OCR Text Recognition
OCR (Optical Character Recognition) text recognition is an AI algorithm that detects text regions in images and converts the text information into digital text data. It consists of two stages — text detection and text recognition — and is utilized across a broad range of applications including license plate reading, form processing, and sign recognition.
Algorithm Overview
OCR processing consists of the following two stages:
- Text Detection (CTPN): Identifies text regions in images, detecting position and extent. Handles complex backgrounds and tilted text strings
- Text Recognition (CRNN): Converts detected text regions into text. No character-level segmentation is required; it recognizes variable-length text sequences end-to-end
Edge AI Board (RV1126B) Execution Efficiency
| Algorithm | Model Size | Processing Time |
|---|---|---|
| Text Detection (CTPN) | 3.31MB | 52ms |
| Text Recognition (CRNN) | 6.19MB | 3ms |
Key Features
- Two-stage pipeline: Efficient processing flow of detection to recognition
- Variable-length text support: End-to-end recognition of text sequences with variable character counts
- Lightweight models: Compact model sizes of 3.31MB (detection) and 6.19MB (recognition)
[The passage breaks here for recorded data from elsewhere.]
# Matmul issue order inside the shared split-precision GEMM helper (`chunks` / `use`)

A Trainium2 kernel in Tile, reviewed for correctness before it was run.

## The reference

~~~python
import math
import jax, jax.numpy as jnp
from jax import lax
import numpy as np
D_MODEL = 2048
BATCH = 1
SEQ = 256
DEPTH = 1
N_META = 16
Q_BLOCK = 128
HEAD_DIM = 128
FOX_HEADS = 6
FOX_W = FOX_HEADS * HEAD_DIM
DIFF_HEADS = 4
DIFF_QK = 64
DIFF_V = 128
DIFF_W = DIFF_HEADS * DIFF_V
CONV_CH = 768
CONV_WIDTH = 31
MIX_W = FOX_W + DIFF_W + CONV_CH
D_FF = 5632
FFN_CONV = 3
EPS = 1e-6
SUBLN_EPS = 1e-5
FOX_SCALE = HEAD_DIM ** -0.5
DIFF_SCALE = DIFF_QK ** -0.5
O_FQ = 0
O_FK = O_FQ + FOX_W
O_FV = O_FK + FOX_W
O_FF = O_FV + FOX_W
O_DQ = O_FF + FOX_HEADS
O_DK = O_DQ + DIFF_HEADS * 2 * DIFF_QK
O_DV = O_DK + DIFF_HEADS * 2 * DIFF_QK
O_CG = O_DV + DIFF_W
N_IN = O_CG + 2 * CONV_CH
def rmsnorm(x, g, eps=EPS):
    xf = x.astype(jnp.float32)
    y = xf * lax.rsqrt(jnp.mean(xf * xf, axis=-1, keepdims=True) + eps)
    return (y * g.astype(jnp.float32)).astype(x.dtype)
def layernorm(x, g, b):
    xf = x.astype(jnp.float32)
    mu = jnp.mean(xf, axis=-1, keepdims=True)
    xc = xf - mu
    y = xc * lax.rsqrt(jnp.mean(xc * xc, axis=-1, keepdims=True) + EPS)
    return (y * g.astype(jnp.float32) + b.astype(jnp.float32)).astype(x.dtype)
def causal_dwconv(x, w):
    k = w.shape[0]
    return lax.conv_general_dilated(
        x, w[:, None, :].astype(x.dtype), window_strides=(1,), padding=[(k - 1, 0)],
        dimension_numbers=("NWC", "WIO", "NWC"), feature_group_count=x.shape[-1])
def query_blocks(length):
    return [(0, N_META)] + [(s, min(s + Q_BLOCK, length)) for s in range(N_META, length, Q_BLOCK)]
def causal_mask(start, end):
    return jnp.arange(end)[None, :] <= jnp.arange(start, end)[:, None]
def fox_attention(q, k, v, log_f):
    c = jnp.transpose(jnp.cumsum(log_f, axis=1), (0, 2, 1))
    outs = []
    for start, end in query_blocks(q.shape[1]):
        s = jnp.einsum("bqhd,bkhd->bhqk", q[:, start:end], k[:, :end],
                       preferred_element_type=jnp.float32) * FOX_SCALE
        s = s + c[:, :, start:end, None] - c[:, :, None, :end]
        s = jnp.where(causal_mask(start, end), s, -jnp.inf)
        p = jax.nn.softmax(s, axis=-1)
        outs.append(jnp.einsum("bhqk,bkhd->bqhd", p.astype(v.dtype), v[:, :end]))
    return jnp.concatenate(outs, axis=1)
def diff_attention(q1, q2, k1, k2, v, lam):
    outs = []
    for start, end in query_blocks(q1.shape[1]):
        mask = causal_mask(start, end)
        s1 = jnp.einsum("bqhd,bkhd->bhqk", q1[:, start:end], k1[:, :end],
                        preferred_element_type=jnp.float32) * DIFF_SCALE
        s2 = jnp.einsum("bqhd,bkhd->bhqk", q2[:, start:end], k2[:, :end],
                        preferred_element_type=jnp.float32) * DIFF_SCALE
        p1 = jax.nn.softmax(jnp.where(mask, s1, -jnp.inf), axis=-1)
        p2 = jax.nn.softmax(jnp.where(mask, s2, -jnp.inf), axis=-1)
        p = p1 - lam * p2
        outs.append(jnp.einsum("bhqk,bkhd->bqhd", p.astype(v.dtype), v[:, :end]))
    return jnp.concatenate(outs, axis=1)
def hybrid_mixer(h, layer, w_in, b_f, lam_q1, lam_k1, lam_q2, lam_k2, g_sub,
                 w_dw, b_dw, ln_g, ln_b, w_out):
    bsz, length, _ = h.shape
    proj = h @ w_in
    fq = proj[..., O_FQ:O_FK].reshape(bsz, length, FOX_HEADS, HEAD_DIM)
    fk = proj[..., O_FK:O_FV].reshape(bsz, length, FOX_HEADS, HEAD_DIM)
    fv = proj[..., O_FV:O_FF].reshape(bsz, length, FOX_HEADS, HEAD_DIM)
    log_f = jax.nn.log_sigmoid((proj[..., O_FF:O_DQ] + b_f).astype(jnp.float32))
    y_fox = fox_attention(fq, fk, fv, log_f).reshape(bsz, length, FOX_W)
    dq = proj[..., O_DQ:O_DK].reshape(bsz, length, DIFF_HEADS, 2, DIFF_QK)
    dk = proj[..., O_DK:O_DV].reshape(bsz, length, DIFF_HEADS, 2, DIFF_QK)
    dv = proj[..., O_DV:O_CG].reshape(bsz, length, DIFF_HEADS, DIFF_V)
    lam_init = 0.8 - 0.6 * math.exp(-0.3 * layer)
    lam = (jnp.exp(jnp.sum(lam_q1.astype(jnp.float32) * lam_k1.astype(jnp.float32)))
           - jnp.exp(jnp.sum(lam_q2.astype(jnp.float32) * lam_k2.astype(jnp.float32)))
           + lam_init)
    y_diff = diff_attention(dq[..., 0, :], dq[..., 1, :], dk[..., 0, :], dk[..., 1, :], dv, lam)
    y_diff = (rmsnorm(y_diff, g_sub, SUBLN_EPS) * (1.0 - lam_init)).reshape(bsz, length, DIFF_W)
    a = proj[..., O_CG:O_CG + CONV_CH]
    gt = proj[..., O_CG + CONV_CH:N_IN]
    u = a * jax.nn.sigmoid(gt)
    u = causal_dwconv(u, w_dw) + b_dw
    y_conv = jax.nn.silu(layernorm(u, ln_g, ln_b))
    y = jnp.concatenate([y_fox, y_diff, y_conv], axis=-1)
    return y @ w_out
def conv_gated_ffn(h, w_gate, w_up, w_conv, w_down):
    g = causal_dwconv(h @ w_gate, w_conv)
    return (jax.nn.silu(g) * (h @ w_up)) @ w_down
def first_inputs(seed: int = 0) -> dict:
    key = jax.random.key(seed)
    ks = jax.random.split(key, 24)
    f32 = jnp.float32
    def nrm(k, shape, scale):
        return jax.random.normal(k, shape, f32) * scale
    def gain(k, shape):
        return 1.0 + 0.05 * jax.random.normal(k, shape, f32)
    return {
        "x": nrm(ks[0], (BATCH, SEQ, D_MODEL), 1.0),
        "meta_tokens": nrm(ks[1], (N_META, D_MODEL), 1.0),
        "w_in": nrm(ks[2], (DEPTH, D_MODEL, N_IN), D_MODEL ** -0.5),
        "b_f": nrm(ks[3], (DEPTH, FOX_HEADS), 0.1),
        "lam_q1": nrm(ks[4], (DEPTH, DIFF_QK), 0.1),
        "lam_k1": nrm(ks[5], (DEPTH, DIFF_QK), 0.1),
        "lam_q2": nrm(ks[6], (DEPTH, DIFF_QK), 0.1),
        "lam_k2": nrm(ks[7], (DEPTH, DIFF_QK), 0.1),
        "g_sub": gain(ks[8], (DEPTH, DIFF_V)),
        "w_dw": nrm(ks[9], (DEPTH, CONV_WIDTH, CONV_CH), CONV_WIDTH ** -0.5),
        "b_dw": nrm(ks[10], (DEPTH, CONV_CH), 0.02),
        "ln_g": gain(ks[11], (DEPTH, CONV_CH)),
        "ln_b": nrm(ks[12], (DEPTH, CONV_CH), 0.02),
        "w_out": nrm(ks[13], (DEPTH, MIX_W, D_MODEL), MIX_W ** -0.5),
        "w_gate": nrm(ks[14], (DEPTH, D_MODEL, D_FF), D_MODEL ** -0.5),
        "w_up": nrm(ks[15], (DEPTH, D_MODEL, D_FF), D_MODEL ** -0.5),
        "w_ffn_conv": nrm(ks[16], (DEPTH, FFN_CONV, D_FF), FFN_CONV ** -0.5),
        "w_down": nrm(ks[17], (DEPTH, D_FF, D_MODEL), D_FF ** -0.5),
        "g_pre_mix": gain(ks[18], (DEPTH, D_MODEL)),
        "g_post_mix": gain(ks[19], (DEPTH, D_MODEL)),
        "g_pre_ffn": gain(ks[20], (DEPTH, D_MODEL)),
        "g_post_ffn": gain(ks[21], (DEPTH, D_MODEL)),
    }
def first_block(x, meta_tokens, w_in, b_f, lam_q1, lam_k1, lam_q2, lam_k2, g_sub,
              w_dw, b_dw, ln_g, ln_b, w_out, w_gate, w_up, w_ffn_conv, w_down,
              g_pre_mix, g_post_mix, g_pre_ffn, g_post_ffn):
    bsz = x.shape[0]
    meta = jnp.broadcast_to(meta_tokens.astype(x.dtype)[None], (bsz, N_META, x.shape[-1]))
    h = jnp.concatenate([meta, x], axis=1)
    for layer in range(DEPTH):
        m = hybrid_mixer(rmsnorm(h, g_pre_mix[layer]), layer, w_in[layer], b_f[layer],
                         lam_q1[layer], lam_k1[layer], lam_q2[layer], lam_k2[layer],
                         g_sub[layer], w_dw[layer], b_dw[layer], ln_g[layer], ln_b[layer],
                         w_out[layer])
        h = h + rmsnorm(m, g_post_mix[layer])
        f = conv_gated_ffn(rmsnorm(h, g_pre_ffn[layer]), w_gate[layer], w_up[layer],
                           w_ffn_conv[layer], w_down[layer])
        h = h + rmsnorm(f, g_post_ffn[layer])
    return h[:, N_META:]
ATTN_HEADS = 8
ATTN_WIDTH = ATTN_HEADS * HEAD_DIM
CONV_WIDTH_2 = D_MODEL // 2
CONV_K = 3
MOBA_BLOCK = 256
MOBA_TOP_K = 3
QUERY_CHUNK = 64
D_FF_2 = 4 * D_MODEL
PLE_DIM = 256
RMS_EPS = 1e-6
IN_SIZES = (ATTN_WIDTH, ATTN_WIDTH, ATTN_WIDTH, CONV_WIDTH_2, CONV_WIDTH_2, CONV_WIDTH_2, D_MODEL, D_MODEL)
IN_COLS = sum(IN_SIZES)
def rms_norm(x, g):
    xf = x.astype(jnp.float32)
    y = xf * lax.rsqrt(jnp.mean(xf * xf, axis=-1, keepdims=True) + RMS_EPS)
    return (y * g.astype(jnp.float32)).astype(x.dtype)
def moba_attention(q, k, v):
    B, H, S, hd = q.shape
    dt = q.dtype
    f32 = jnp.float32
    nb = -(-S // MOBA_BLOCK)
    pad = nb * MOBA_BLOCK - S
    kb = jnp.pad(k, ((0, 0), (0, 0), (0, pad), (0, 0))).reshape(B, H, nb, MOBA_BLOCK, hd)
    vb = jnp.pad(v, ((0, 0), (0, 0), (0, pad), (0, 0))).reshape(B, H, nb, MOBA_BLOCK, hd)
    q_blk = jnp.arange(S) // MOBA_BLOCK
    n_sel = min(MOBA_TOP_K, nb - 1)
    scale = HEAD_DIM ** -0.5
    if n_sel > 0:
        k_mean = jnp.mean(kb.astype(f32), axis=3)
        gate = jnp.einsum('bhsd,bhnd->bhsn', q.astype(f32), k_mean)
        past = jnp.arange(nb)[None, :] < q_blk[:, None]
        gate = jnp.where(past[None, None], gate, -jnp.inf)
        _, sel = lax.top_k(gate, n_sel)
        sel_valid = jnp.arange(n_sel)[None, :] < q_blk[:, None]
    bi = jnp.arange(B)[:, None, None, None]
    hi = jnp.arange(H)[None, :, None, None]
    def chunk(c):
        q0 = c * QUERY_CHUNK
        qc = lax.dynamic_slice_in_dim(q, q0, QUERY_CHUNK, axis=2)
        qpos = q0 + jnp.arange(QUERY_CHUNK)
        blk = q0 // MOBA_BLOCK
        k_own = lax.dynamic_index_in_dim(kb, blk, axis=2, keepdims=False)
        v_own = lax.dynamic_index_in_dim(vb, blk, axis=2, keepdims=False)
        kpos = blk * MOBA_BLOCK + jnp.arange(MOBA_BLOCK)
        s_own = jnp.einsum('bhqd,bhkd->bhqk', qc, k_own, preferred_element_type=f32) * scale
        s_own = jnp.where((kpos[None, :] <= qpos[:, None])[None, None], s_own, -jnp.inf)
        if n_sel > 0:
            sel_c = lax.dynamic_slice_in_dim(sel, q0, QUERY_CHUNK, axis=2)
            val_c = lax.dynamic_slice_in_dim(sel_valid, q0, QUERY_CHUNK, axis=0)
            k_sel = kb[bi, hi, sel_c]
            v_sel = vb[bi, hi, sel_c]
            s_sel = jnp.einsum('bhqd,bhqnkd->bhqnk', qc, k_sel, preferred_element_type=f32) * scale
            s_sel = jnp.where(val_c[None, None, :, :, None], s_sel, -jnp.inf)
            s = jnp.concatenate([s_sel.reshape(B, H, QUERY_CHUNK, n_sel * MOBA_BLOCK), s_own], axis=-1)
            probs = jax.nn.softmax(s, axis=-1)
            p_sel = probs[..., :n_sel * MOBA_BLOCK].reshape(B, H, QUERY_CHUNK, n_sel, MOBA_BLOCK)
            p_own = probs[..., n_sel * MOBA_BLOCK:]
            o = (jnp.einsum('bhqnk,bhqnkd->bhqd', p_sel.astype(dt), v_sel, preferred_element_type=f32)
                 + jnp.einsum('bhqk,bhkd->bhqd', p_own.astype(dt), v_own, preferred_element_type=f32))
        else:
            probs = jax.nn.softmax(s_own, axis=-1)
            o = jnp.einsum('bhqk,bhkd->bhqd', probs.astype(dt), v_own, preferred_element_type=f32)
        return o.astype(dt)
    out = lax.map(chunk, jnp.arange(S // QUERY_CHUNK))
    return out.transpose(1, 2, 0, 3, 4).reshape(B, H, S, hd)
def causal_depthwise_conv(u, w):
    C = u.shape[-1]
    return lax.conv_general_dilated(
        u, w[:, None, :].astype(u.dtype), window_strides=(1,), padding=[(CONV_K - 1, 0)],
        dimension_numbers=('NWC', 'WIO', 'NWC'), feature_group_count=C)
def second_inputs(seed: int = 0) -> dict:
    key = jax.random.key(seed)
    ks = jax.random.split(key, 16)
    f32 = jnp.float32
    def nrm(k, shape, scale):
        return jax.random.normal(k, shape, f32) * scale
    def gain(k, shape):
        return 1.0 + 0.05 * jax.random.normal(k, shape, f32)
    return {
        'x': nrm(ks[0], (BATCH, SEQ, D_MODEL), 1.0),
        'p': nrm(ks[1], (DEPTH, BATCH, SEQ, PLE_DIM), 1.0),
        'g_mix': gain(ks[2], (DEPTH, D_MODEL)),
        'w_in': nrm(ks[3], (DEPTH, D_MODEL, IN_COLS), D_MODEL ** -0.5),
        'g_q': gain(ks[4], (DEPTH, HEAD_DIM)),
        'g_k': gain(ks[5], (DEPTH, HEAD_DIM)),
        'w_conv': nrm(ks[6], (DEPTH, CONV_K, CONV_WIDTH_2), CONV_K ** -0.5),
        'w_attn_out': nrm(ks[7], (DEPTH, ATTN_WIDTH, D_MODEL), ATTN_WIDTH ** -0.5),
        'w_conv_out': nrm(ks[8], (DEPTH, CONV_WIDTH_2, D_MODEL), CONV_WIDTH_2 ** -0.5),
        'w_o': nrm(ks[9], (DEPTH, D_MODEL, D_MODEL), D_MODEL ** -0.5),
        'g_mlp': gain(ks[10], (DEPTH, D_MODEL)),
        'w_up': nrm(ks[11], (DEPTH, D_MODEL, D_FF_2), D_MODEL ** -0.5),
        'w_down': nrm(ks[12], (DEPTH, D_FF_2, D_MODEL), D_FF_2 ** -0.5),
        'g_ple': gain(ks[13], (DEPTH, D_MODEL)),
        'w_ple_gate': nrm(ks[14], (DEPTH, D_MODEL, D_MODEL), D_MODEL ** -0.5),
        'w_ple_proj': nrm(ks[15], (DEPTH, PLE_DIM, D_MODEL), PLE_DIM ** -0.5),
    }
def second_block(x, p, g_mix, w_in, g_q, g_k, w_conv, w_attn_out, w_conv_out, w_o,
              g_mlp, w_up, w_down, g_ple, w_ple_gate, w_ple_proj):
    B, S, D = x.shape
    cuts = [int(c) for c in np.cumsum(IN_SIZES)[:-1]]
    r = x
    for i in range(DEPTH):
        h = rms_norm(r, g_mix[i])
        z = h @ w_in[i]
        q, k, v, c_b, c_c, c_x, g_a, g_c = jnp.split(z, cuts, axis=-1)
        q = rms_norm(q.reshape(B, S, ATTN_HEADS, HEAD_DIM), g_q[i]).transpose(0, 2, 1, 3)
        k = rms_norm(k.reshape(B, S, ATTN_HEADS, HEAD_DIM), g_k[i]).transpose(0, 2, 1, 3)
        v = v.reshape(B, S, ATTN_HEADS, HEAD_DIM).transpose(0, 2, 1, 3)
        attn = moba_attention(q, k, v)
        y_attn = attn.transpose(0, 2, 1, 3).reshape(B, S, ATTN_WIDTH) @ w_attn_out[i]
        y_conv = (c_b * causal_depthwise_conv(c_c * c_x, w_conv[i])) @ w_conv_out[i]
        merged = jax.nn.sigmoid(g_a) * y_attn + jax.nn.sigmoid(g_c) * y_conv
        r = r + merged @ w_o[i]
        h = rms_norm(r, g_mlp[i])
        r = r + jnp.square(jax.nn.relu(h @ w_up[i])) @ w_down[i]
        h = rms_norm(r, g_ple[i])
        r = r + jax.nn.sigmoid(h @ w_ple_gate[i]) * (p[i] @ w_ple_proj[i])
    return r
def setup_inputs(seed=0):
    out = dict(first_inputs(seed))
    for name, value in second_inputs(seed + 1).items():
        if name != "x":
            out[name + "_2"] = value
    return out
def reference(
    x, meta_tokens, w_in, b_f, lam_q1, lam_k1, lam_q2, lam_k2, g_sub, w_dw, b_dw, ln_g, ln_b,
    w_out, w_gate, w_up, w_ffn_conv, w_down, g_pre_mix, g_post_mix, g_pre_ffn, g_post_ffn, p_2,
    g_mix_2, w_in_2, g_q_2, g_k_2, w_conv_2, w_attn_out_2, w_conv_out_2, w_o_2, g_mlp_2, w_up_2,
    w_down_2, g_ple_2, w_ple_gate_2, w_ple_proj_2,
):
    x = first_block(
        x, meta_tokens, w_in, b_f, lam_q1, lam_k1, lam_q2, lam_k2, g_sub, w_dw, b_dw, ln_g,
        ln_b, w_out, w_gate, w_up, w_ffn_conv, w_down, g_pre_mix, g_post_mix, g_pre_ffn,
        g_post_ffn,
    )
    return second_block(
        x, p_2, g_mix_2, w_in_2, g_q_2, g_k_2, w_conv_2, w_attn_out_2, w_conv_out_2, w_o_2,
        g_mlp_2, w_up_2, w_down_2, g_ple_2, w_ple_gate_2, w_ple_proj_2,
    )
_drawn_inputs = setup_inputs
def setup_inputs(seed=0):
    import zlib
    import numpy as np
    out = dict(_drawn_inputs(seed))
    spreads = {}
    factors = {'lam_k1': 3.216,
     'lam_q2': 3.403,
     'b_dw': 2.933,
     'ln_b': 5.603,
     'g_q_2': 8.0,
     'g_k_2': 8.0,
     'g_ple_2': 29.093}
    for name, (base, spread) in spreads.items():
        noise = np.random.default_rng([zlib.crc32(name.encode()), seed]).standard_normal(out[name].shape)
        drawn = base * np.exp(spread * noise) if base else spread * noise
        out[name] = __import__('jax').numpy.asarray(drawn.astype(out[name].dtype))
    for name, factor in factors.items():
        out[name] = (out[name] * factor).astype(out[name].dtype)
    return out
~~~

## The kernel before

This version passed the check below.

- High-speed recognition: Recognition processing at approximately 3ms per character
Use Cases
- Automatic license plate reading
- Automatic data entry for forms and vouchers
- Text information extraction from signs and billboards
- Serial number reading on production lines
- Business card digitization
- Meter and gauge value reading
Edge AI Board Implementation
Using the RV1126B NPU, high-speed OCR processing is achieved with text detection at 52ms and text recognition at 3ms. The entire pipeline from camera input to text output can be completed at the edge.